The Hugo Awards are for SFF, and are voted on by members of this year's WorldCon. After an epidemic of slate voting a while back, a ranked choice system called E Pluribus Hugo was installed, and has been reasonably well-accepted.
The 2023 WorldCon was held in China, for the first time. (It's traditionally outside North America every other year.) There were lots of Chinese-language works on the ballot, which was to be expected -- lots more Chinese-literate people attending.
The rules say that the statistics must be released within 90 days of the convention. Usually they are released the next day. This time, it went all the way to the limit, and arguably beyond.
The statistics, at a first glance, look like they have been coerced.
Several works were adjudicated to be ineligible. Some of them were plausibly inelegible, and a reason was supplied for each. (First published in a prior year, for example.) Some of them were obviously eligible, and no reason was supplied. E.g. R.F. Kuang's novel _Babel_.
The Netflix series The Sandman was ruled ineligible, both in the long form (whole series) and short form (episode 6). The rules say that the admin can choose which category to put a work in if it looks like there's a lot of support for both -- but here the admins decided to drop it from both.
Paul Weimer was dropped from the best fan writer award. No explanation.
Finally, only one member of the admin staff has answered questions at all, and he has been repeating "We acted in accordance with the constitution and the rules we had to obey" over and over again, without further explanation.
I'm coming at it thinking it's their award process then who do they have to answer to except themselves and their own standards? Also that as an outsider, I don't know all the demands they're trying to satisfy, or what imperfect process they're accommodating.

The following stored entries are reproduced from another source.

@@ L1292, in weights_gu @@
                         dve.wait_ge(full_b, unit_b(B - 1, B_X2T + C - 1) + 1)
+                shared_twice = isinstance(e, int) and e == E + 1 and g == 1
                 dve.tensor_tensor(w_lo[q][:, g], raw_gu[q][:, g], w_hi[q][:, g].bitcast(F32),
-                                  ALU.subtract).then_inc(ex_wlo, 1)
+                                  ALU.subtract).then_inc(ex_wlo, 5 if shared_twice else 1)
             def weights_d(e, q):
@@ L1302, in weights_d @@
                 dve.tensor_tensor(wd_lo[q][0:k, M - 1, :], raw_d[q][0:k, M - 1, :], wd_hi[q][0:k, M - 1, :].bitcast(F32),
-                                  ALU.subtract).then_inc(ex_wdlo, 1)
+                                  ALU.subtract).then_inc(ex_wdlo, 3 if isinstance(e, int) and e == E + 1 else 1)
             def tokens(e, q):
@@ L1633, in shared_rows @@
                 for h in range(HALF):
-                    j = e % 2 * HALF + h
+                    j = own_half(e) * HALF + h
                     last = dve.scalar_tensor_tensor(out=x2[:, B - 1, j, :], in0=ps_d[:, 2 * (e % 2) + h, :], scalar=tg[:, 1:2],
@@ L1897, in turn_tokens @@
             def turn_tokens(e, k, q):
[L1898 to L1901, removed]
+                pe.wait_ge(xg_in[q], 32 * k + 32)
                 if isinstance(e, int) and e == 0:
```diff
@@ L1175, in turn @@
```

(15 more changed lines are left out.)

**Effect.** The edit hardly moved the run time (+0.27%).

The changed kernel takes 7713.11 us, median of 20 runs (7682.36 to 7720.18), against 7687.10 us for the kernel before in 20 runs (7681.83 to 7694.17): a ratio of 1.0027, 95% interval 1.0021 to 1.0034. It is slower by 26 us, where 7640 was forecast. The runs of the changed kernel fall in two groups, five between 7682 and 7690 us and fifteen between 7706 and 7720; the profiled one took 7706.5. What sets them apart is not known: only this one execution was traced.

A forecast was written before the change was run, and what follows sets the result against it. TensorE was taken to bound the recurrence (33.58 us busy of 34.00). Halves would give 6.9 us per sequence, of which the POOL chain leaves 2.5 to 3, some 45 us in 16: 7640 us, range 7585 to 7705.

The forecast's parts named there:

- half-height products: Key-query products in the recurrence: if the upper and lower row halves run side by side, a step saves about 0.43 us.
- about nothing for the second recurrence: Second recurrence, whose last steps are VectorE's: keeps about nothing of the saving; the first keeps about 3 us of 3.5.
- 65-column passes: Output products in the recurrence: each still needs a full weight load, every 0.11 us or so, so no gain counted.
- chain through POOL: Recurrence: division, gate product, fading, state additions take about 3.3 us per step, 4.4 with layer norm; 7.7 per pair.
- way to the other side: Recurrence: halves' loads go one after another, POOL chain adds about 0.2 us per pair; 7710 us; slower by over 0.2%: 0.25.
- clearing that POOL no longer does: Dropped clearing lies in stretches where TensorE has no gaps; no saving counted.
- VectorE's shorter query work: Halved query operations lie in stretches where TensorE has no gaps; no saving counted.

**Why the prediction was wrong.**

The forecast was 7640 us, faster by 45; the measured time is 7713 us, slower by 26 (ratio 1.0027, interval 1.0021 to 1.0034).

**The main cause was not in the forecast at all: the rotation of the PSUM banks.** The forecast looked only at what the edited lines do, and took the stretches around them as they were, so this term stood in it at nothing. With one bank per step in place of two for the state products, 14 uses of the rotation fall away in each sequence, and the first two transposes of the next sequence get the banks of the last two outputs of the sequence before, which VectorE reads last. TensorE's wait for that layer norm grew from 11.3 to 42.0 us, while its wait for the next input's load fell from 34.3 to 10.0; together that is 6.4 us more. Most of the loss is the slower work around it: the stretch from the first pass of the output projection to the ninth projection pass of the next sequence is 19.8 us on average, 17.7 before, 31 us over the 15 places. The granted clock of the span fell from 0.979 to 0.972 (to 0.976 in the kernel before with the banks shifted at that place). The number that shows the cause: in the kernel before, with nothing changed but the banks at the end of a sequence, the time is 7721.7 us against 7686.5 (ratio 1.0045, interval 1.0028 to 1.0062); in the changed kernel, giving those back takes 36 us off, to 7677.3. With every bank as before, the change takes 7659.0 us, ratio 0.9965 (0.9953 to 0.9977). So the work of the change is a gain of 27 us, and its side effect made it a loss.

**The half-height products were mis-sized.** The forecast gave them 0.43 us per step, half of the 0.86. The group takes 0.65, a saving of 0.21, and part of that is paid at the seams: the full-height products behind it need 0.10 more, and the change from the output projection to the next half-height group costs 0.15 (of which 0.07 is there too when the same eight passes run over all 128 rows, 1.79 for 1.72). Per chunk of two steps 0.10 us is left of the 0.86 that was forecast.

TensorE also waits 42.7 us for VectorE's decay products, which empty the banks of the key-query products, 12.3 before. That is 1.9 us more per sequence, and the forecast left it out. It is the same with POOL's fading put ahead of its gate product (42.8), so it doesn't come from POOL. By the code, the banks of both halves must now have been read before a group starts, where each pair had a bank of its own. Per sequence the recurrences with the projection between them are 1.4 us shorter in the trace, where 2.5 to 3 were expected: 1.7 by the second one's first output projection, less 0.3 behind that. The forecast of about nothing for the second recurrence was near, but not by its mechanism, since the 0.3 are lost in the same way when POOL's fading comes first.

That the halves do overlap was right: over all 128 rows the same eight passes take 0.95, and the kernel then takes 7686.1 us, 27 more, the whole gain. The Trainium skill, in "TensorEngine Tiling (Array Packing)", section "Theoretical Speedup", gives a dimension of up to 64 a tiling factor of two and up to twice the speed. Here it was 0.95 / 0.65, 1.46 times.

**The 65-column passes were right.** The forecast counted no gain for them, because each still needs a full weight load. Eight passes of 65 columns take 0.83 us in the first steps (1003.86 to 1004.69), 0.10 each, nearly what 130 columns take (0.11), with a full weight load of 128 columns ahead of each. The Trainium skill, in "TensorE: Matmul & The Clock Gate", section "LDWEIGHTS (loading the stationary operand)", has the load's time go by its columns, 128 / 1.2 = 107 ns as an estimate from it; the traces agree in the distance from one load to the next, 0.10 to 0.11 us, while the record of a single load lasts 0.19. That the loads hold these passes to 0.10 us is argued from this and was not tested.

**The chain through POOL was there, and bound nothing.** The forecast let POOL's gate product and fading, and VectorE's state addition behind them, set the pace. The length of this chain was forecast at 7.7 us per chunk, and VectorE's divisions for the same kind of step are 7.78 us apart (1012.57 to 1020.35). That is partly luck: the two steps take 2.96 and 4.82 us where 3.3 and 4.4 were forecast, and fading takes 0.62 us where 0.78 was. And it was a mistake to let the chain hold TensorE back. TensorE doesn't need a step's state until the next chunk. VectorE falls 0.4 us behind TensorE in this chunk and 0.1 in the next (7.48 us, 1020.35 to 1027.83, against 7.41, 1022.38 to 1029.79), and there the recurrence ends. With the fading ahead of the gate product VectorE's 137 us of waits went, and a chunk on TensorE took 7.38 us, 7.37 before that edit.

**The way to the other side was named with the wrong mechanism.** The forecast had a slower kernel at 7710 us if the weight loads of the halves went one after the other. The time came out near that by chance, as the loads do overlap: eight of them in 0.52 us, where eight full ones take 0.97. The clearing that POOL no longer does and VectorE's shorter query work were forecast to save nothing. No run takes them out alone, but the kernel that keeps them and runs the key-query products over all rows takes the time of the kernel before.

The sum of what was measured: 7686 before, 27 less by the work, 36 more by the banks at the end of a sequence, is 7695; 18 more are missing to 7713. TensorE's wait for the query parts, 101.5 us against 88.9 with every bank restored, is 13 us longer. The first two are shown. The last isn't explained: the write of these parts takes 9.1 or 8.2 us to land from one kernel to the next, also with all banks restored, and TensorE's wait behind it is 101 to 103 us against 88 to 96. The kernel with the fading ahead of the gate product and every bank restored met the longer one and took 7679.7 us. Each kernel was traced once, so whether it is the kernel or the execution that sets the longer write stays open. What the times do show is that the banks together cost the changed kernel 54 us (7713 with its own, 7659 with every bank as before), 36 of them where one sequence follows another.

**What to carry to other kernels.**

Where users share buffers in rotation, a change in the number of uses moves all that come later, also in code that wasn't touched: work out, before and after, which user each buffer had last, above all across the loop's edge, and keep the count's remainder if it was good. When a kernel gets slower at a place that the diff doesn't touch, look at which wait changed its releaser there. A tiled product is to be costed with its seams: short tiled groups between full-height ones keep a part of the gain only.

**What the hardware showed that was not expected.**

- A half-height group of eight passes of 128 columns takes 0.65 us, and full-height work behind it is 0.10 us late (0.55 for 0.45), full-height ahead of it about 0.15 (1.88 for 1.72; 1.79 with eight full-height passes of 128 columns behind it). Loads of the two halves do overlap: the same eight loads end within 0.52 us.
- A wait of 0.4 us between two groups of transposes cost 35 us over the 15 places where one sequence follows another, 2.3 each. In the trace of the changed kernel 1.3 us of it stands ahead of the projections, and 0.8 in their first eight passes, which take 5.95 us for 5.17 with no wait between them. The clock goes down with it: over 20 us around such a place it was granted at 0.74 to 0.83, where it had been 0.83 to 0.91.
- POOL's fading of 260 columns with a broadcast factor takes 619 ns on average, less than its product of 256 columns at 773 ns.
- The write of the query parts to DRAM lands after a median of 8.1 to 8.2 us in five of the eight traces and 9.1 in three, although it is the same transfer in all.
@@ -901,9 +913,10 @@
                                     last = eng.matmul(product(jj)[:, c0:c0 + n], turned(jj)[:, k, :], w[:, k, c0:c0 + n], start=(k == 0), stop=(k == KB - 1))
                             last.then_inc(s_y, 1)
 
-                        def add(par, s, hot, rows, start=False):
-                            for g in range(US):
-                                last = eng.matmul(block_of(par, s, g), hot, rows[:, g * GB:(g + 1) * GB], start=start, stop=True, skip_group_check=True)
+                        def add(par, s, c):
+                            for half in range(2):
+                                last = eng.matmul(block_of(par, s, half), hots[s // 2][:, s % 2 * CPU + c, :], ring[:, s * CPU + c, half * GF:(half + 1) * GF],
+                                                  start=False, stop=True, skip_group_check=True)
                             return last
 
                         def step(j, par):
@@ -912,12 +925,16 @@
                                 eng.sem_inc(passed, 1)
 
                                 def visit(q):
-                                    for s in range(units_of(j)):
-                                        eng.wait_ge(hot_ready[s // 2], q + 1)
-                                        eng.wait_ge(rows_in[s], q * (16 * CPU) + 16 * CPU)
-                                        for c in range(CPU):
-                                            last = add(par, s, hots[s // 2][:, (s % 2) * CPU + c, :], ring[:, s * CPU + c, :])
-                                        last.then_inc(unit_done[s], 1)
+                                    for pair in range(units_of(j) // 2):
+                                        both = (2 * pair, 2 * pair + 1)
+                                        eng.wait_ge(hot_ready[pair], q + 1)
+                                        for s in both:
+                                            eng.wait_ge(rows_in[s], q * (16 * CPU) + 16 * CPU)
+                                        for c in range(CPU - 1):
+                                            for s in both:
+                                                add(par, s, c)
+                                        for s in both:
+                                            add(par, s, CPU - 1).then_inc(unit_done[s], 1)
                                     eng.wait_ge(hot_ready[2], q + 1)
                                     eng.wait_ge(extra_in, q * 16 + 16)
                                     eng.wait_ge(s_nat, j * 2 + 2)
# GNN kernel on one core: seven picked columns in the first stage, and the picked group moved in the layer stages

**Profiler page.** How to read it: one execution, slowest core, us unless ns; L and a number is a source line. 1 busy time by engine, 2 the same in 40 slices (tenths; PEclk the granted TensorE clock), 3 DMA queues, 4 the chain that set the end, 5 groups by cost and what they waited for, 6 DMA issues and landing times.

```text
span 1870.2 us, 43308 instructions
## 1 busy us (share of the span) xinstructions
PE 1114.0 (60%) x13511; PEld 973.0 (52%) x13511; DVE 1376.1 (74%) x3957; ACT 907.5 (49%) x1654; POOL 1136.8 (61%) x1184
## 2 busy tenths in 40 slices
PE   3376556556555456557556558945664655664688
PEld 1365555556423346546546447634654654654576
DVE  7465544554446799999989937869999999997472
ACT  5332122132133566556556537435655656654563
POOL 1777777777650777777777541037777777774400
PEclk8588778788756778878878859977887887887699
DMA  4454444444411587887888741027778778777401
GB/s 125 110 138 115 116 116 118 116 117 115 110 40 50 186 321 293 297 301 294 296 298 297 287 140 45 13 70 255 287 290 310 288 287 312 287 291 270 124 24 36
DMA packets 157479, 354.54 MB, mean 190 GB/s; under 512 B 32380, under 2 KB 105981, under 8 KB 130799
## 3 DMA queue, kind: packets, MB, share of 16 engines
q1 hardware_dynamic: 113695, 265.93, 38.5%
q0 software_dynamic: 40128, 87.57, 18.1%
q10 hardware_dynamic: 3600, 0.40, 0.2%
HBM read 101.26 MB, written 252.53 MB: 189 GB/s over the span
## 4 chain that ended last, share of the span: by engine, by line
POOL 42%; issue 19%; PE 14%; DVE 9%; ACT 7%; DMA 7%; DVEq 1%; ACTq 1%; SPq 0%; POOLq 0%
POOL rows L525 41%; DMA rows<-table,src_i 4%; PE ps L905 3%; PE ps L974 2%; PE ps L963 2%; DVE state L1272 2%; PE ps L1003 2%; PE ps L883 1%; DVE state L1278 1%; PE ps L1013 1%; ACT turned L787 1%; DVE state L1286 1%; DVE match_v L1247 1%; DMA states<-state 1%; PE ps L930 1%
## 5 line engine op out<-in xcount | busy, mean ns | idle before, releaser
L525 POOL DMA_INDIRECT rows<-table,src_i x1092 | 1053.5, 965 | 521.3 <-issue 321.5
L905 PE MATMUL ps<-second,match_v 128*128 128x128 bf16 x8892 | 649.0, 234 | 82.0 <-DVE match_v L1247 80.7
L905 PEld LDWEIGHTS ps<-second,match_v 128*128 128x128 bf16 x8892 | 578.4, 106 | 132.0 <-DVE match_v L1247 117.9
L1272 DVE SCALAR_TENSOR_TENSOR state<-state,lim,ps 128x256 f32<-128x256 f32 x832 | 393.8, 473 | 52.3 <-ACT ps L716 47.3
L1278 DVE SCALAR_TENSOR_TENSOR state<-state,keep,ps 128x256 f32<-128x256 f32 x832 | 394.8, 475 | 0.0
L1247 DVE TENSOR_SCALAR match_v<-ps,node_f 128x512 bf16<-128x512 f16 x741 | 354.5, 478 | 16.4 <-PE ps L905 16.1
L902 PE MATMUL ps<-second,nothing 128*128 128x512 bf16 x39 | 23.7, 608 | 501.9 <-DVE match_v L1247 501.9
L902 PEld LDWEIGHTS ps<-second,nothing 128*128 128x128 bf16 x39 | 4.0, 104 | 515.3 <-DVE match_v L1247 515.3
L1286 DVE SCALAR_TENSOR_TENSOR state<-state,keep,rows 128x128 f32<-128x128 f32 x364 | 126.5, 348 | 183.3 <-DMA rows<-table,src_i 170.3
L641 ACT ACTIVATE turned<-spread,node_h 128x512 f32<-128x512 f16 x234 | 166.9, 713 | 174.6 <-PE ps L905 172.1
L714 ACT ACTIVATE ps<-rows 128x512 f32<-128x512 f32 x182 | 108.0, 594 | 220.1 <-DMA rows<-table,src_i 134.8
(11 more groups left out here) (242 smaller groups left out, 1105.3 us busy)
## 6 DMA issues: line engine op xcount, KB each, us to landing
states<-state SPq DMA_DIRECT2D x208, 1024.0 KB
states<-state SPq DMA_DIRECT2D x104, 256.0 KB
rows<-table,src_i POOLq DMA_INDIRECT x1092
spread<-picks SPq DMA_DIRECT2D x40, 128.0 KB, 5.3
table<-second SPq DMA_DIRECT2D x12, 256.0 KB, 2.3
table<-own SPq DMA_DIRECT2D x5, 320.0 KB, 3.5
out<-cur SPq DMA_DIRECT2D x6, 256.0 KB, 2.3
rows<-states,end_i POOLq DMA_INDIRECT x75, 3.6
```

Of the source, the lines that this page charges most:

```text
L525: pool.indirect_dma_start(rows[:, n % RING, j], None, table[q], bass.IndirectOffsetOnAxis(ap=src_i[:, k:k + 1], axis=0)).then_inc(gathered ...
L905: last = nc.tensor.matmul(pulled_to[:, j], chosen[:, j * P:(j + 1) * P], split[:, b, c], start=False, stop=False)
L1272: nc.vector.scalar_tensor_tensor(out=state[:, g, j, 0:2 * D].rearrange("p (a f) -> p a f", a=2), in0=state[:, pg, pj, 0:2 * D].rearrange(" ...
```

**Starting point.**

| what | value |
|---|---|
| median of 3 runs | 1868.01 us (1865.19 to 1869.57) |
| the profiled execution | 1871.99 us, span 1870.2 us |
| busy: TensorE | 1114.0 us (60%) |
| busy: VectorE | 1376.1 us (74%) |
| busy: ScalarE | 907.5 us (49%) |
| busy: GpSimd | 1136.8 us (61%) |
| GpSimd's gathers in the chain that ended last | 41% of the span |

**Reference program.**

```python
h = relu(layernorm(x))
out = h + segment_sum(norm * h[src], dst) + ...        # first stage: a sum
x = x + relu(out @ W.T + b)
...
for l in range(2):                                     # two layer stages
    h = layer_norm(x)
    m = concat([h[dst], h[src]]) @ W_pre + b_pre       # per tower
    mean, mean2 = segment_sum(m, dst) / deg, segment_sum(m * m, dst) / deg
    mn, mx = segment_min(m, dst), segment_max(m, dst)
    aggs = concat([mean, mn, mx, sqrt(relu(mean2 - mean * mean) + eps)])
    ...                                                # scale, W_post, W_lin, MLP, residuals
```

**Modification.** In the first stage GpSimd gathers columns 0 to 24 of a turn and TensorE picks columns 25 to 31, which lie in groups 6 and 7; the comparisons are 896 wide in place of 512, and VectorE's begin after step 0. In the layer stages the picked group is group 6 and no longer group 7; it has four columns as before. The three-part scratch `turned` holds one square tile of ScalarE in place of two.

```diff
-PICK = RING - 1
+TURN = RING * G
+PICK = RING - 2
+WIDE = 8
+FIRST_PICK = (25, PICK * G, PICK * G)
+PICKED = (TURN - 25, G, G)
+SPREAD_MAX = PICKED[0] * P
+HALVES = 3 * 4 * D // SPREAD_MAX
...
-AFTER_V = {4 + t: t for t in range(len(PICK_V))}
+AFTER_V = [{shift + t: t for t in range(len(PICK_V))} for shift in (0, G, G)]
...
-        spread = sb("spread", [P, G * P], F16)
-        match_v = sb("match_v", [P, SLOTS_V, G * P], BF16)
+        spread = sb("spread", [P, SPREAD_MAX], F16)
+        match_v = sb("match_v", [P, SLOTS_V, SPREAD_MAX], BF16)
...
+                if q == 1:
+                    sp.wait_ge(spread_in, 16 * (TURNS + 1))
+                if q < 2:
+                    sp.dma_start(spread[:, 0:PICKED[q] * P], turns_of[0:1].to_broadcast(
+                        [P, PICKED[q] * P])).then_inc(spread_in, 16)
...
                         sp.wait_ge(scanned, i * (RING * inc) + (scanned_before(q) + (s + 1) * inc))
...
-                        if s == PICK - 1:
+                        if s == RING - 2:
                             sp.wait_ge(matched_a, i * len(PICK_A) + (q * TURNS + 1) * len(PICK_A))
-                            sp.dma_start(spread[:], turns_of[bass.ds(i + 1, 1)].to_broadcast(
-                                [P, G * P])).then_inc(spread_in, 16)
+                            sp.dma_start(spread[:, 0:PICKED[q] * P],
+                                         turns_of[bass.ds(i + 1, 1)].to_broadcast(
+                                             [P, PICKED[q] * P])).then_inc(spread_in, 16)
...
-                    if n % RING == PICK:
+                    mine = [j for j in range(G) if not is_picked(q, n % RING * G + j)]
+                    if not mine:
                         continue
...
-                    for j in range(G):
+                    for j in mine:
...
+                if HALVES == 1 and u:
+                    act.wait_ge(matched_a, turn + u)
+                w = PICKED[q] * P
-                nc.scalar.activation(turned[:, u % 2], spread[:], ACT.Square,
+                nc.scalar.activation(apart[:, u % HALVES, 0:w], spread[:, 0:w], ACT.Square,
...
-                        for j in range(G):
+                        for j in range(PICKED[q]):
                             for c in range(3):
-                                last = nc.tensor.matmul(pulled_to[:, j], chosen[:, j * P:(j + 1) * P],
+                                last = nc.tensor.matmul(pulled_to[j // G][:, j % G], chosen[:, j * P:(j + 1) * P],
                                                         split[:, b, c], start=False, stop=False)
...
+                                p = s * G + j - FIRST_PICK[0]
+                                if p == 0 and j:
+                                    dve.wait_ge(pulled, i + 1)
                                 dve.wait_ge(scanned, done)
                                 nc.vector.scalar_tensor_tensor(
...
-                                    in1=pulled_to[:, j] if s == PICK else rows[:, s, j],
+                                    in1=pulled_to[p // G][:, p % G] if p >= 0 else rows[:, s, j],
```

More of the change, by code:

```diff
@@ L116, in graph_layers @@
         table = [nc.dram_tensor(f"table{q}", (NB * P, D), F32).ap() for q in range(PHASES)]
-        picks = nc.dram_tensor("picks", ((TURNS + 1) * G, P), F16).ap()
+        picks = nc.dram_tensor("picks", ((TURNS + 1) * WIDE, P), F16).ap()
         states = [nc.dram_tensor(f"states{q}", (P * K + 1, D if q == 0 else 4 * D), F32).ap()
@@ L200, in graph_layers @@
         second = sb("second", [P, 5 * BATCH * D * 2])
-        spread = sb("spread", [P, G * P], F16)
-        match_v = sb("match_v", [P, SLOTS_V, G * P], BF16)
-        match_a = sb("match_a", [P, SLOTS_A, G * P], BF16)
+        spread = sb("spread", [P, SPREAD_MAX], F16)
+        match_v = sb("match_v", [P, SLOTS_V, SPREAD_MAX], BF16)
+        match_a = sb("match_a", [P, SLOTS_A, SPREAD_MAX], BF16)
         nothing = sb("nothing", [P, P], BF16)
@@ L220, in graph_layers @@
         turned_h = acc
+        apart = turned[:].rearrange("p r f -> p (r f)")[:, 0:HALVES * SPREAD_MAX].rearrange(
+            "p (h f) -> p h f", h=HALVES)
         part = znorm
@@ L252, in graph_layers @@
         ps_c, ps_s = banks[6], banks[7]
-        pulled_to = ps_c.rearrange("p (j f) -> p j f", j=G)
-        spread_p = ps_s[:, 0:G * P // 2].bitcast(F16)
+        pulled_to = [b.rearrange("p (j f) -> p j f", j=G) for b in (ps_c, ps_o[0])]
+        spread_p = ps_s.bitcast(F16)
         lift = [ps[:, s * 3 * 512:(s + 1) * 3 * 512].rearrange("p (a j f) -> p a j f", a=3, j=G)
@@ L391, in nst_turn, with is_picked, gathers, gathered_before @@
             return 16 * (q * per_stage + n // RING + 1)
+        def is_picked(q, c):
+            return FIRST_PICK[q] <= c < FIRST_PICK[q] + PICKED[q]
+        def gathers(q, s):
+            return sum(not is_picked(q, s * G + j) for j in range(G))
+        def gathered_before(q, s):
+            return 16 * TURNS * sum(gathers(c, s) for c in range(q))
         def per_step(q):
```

Maybe I'm making too much of shameful - where this could be undesirable, unsatisfying, evidence of standards we don't like, or even cause to create a different award program, but shame is about when you know you've done something wrong and violated your own code of ethics
It’s shameful to lie and undermine the will of the voters, and to kowtow to voters who seek to undermine the enterprise of the conference and its constitution and bylaws, which seems more likely than not from what cstross has alluded to:
From my original comment thread:
> I've also seen it alleged that the concom [conference committee] offered some attendees "special guest" treatment … and stole their Hugo voting rights in return, without telling them about that part of the "deal" first. (I will not cite a source on this until the attendee in question goes public.)
It's not their award process. They administered the awards this year. They are supposed to execute the process according to the WSFS constitution, not to make decisions according to their own wishes.
I find it really ironic that they disqualified Babel considering that it was pretty anti-imperialistic and pro-China (though pre-CCP). They just hate Kuang because her grandfather fought against the CCP.
Too many people discussing this topic are focusing on what the authors wrote and not who the authors are.
Zhao made enough anti CCP comments on her youtube videos breaking down Asian media represtation in media with 100,000s views. Kuang is graduate from Georgetown School of Foreign Policy.
Their background/online behaviors will inherently trigger enough folks on selection committee / slate voting factions to disqualify them on background/affliation alone. They're basically PRC sad/rabid puppies. There's nothing more that male PRC nationalists hate than diasphora Chinese women who carry water for western narratives / propaganda. PRC nationalists enjoys trolling female Chinese reporters working for western media platforms. Male skewing SFF crowd likely has large nationalist overlap since SFF is being elevated in PRC propagada. Chinese organizers likely have no problem doing some big digging in these authors backgrounds and disqualify then out of their own accord. This felt entirely predictable/inevitable.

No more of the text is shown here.